Les négociations débutent comme prévu à Montréal le 3 septembre. Le gouverneur Callière, certaines nations alliées comme les Hurons et les Outaouais, ainsi que les Iroquois exposent leurs demandes. Après avoir remis quelques prisonniers français[10], les Iroquois insistent pour que des marchandises de traite leur soient envoyées au fort Frontenac, de même qu'un armurier pour qu'ils puissent réparer leurs fusils. De plus, ils veulent que les prisonniers iroquois détenus par les Français et leurs alliés soient libérés. Callière accède aux deux premières demandes. Concernant les prisonniers, il promet de faire son possible tout en demandant que les Cinq-Nations fassent de même pour les prisonniers Français et Autochtones[11].

Puisque ce traité de paix préliminaire a été conclu en l'absence d'un trop grand nombre de nations de l'Ouest, alliées des Français, le gouverneur Callière propose qu'Iroquois et Autochtones de l'Ouest reviennent à Montréal en août 1701 pour conclure la paix et terminer l'échange de prisonniers[12]. Les Iroquois acceptent.

Le traité avec les Anglais[modifier | modifier le code]

En juin 1701, des ambassadeurs français arrivent à Onondaga porteurs d'un message du gouverneur Callière sur le traité à venir.

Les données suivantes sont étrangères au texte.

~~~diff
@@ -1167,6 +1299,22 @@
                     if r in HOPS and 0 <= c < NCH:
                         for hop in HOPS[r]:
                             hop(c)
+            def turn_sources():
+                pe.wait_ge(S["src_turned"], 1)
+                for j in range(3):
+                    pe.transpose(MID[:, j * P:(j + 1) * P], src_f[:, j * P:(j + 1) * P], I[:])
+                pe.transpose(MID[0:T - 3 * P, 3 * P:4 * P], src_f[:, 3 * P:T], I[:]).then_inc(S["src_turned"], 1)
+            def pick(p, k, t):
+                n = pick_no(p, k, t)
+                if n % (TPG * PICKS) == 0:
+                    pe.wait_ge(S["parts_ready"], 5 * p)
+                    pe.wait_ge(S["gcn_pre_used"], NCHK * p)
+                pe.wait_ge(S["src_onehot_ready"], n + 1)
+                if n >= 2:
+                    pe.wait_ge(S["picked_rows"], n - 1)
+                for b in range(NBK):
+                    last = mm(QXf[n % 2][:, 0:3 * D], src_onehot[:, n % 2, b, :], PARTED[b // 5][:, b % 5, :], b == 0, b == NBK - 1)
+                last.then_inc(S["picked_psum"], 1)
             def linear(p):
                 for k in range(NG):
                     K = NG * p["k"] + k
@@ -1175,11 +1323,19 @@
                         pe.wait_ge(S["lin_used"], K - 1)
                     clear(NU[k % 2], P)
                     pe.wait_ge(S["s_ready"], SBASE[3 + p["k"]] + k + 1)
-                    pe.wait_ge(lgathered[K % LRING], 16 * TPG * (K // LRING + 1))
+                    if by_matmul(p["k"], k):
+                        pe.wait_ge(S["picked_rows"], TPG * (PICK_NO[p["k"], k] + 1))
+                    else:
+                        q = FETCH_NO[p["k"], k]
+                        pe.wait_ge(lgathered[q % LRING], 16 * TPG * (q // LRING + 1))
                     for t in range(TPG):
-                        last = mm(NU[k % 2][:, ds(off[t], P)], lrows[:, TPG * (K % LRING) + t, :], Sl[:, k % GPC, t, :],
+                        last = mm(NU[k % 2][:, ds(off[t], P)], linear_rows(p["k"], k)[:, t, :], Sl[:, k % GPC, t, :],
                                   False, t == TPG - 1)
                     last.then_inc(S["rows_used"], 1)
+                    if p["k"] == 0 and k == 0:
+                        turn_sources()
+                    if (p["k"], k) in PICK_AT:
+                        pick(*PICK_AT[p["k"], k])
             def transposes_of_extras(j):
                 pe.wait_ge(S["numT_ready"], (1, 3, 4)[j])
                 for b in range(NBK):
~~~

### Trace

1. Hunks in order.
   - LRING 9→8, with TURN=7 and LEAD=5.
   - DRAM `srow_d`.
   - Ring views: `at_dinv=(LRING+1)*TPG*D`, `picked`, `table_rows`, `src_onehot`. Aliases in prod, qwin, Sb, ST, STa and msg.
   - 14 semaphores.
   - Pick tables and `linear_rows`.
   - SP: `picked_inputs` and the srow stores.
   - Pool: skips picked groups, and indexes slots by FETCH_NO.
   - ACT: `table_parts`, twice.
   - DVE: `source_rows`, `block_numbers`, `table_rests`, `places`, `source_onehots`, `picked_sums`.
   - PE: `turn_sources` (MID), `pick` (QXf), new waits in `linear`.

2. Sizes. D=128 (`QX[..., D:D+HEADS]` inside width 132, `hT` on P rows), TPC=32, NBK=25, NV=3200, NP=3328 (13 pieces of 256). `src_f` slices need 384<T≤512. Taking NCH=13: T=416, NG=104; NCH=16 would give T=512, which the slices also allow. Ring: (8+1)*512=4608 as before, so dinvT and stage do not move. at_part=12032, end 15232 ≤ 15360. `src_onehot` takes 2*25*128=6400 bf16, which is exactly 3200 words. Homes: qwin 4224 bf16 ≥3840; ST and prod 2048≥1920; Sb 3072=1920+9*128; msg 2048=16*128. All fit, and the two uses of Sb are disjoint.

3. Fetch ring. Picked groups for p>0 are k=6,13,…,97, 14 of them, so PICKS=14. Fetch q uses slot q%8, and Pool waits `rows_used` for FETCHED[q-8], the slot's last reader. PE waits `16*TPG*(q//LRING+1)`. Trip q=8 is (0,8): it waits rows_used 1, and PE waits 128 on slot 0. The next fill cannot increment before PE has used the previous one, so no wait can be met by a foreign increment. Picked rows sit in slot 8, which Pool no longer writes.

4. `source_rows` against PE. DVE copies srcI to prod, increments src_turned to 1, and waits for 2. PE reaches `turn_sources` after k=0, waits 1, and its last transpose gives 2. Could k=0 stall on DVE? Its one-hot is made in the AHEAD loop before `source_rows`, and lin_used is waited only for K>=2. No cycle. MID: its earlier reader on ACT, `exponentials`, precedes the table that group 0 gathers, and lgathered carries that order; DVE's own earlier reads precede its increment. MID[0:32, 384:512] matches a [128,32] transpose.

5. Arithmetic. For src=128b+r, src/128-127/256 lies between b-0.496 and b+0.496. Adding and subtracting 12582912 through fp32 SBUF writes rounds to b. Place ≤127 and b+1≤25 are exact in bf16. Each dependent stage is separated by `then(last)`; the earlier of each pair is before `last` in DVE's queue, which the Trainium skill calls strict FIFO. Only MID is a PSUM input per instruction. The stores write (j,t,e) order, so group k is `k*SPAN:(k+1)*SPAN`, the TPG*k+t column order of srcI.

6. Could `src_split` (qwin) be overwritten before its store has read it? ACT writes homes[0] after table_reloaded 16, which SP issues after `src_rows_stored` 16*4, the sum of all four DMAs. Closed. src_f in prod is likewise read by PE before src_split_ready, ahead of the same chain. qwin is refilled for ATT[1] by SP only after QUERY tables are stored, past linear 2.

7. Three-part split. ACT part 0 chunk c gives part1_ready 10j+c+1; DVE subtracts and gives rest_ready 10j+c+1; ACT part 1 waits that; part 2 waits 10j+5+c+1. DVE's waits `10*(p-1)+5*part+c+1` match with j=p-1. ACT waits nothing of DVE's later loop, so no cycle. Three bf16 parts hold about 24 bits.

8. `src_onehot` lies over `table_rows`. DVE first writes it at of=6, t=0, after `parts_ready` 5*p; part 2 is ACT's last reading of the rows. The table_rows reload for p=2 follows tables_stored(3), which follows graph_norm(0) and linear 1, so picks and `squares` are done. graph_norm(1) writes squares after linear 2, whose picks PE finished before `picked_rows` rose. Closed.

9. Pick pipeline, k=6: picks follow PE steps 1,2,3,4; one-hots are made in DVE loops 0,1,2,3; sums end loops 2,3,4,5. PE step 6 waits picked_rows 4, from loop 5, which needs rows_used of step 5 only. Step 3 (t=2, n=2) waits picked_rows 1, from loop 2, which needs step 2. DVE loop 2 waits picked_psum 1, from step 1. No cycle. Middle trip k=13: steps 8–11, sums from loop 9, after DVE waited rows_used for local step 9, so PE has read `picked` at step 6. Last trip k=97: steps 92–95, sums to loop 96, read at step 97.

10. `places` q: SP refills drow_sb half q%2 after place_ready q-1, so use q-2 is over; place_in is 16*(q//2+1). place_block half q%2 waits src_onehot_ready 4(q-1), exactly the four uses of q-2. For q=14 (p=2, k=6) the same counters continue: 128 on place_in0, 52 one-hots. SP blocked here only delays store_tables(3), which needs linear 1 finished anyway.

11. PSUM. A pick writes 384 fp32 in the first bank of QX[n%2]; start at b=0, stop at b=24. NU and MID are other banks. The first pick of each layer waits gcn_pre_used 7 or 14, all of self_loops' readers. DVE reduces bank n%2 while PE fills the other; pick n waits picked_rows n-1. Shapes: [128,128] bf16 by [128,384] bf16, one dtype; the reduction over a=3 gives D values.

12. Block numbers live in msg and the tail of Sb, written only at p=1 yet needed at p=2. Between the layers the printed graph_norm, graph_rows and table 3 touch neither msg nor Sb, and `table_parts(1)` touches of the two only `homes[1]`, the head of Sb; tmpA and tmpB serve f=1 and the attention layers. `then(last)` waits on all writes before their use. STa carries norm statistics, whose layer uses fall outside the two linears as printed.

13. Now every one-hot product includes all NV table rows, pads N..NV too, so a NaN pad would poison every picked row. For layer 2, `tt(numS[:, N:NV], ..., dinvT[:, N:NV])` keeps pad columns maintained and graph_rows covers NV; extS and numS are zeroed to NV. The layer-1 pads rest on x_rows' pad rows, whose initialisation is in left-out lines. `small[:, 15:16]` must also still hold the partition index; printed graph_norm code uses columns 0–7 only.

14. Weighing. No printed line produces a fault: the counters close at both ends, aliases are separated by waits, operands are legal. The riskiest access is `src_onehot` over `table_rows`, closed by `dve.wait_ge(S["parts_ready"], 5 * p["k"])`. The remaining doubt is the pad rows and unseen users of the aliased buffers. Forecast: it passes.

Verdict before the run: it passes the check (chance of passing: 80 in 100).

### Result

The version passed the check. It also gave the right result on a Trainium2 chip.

Ils tentent entre autres de justifier la construction du fort Détroit. Quand il a vent de la nouvelle, le lieutenant-gouverneur Nanfan[e] dépêche plusieurs représentants à Albany pour faire obstruction à toute initiative française. Ces représentants invitent notamment les Iroquois à venir rencontrer le lieutenant-gouverneur à Albany le mois suivant[13]. De leur côté, les Iroquois ne cachent pas leur exaspération face aux Français, qui ont construit un fort sur des terres dont ils réclament la juridiction[14]. Ils affirment de plus qu'ils vivent en harmonie avec la population d'Albany depuis près de 100 ans sous la chaîne d'alliance.

Le 12 juillet, les chefs des Cinq-Nations (9 Agniers, 5 Onneiouts, 20 Onontagués, 4 Goyogouins et 3 Tsonnontouans) se rendent effectivement à Albany pour rencontrer John Nanfan, Robert Livingston, secrétaire des Affaires indiennes d’Albany, et d'autres officiers afin de raffermir leurs relations. En plus de demander l'état d'avancement des négociations avec les nations de l'Ouest[15], le gouverneur Nanfan affirme que les Iroquois sont des sujets anglais et que, de ce fait, leurs terres sont sous la juridiction de la Couronne anglaise[16].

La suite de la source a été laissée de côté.